Source data:
▽

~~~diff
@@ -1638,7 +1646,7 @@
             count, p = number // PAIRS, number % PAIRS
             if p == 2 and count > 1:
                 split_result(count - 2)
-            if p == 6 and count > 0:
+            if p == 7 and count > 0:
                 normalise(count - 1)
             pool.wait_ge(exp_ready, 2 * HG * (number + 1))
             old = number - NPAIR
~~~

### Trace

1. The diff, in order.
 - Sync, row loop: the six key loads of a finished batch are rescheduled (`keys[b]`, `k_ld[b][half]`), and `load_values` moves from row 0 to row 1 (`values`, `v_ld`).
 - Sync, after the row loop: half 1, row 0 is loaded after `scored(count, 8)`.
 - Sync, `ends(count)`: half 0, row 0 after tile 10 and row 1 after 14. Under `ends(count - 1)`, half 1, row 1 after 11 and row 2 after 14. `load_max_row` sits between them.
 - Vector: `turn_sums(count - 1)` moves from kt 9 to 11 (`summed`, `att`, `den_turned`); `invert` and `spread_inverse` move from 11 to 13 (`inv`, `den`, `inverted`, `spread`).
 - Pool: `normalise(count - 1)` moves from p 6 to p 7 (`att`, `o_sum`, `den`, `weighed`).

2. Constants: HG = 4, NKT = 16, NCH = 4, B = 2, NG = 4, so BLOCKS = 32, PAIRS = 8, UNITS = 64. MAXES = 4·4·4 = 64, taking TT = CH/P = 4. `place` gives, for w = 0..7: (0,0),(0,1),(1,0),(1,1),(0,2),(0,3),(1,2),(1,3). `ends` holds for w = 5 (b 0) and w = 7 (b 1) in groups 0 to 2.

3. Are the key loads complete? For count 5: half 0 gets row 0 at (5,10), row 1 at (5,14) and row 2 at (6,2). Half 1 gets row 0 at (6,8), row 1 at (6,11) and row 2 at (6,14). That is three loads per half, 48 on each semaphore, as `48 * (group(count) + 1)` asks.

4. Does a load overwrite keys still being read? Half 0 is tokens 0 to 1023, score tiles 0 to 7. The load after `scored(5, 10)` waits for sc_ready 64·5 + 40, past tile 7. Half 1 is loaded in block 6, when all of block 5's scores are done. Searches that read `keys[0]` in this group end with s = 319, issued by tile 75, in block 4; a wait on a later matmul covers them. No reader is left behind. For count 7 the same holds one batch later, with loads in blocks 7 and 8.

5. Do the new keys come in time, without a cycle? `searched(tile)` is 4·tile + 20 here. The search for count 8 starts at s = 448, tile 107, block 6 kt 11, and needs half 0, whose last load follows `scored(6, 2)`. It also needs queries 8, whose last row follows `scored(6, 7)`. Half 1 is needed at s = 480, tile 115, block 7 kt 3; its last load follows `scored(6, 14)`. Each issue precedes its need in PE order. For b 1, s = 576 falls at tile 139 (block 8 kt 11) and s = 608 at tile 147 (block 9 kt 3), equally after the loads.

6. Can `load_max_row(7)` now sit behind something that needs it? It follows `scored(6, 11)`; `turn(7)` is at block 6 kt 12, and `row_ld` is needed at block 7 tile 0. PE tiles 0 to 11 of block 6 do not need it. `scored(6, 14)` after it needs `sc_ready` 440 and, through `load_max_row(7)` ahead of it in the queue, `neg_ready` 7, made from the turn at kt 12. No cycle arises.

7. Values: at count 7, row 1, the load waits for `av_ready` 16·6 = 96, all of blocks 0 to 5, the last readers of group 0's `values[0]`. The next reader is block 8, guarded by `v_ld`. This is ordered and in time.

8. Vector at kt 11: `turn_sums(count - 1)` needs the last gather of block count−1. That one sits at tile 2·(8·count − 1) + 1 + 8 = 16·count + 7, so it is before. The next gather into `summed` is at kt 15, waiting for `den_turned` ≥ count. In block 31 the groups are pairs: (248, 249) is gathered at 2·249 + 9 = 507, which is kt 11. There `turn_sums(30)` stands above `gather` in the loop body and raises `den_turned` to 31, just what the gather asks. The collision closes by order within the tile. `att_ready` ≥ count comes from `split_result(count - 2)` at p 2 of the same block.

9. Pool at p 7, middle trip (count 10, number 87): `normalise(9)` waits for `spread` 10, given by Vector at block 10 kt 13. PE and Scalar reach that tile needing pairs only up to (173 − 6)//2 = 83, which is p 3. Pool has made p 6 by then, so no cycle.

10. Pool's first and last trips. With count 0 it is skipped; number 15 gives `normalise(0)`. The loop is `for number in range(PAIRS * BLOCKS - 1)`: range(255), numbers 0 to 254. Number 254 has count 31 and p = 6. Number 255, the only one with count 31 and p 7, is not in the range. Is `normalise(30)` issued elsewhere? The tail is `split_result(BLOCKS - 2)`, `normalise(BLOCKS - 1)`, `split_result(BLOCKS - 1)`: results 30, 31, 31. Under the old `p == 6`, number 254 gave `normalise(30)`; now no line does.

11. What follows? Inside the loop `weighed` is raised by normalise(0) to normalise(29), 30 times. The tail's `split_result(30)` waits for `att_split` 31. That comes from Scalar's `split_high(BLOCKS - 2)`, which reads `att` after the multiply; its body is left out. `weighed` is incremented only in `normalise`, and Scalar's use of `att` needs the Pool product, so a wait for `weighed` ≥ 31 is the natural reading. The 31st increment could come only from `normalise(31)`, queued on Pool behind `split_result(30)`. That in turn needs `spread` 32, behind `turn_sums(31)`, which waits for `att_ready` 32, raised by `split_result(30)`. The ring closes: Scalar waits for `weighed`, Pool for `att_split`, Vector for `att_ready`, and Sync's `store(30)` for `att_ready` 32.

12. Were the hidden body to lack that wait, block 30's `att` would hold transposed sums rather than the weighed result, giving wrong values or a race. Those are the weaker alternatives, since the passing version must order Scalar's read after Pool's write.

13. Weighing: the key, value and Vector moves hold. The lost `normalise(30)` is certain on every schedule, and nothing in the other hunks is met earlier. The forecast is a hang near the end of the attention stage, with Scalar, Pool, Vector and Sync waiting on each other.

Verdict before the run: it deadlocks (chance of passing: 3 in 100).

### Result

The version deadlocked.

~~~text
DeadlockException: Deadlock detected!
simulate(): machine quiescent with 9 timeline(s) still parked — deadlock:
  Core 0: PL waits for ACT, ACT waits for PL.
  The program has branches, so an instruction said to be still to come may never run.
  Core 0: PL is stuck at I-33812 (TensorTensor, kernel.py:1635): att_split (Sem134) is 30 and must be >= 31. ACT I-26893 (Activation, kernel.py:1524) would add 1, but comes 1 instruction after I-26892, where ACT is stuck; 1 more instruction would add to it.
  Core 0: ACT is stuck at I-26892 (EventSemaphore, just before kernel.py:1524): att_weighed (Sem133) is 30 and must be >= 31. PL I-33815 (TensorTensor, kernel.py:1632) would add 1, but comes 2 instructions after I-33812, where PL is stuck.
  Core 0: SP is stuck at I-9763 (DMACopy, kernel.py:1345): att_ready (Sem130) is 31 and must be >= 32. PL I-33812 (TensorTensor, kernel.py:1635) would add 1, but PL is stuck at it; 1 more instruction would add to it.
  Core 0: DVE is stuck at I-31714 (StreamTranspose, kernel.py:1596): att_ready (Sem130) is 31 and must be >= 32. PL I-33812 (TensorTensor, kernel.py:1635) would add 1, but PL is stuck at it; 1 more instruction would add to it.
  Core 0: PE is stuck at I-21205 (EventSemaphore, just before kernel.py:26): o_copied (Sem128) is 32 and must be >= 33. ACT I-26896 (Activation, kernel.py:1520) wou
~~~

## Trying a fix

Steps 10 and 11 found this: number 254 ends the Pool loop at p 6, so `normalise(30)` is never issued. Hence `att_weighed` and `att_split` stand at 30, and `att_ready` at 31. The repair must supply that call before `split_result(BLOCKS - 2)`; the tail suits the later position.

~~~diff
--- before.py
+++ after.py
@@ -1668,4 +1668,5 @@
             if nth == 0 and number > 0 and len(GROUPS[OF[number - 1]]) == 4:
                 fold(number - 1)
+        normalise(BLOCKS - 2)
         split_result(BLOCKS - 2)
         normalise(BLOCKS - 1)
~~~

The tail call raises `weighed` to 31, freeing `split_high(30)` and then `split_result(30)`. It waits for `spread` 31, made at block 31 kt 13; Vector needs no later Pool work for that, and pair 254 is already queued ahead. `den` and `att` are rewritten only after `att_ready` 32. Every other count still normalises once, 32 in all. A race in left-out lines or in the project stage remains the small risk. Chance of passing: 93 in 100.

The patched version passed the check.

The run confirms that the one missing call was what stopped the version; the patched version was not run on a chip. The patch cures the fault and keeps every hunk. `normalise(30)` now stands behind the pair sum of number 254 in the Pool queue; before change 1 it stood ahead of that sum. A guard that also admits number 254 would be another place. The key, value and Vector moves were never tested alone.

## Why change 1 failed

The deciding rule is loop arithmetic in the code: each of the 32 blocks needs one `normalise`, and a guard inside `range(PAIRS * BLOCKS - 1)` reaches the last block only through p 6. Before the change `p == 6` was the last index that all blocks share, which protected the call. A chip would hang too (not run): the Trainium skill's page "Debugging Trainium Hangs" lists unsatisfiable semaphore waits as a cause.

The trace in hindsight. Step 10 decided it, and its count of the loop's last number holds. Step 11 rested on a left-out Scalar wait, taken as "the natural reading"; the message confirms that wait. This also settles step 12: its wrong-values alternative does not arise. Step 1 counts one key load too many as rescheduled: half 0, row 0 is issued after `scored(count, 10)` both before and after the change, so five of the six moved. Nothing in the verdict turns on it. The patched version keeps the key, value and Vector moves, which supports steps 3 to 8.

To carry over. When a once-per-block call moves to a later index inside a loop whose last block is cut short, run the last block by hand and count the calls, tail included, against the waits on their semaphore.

△

ACTIVITY:
Scan the data for lines containing "loads" and copy all of them.

YOUR RESPONSE:
 - Sync, row loop: the six key loads of a finished batch are rescheduled (`keys[b]`, `k_ld[b][half]`), and `load_values` moves from row 0 to row 1 (`values`, `v_ld`).
3. Are the key loads complete? For count 5: half 0 gets row 0 at (5,10), row 1 at (5,14) and row 2 at (6,2). Half 1 gets row 0 at (6,8), row 1 at (6,11) and row 2 at (6,14). That is three loads per half, 48 on each semaphore, as `48 * (group(count) + 1)` asks.
4. Does a load overwrite keys still being read? Half 0 is tokens 0 to 1023, score tiles 0 to 7. The load after `scored(5, 10)` waits for sc_ready 64·5 + 40, past tile 7. Half 1 is loaded in block 6, when all of block 5's scores are done. Searches that read `keys[0]` in this group end with s = 319, issued by tile 75, in block 4; a wait on a later matmul covers them. No reader is left behind. For count 7 the same holds one batch later, with loads in blocks 7 and 8.
5. Do the new keys come in time, without a cycle? `searched(tile)` is 4·tile + 20 here. The search for count 8 starts at s = 448, tile 107, block 6 kt 11, and needs half 0, whose last load follows `scored(6, 2)`. It also needs queries 8, whose last row follows `scored(6, 7)`. Half 1 is needed at s = 480, tile 115, block 7 kt 3; its last load follows `scored(6, 14)`. Each issue precedes its need in PE order. For b 1, s = 576 falls at tile 139 (block 8 kt 11) and s = 608 at tile 147 (block 9 kt 3), equally after the loads.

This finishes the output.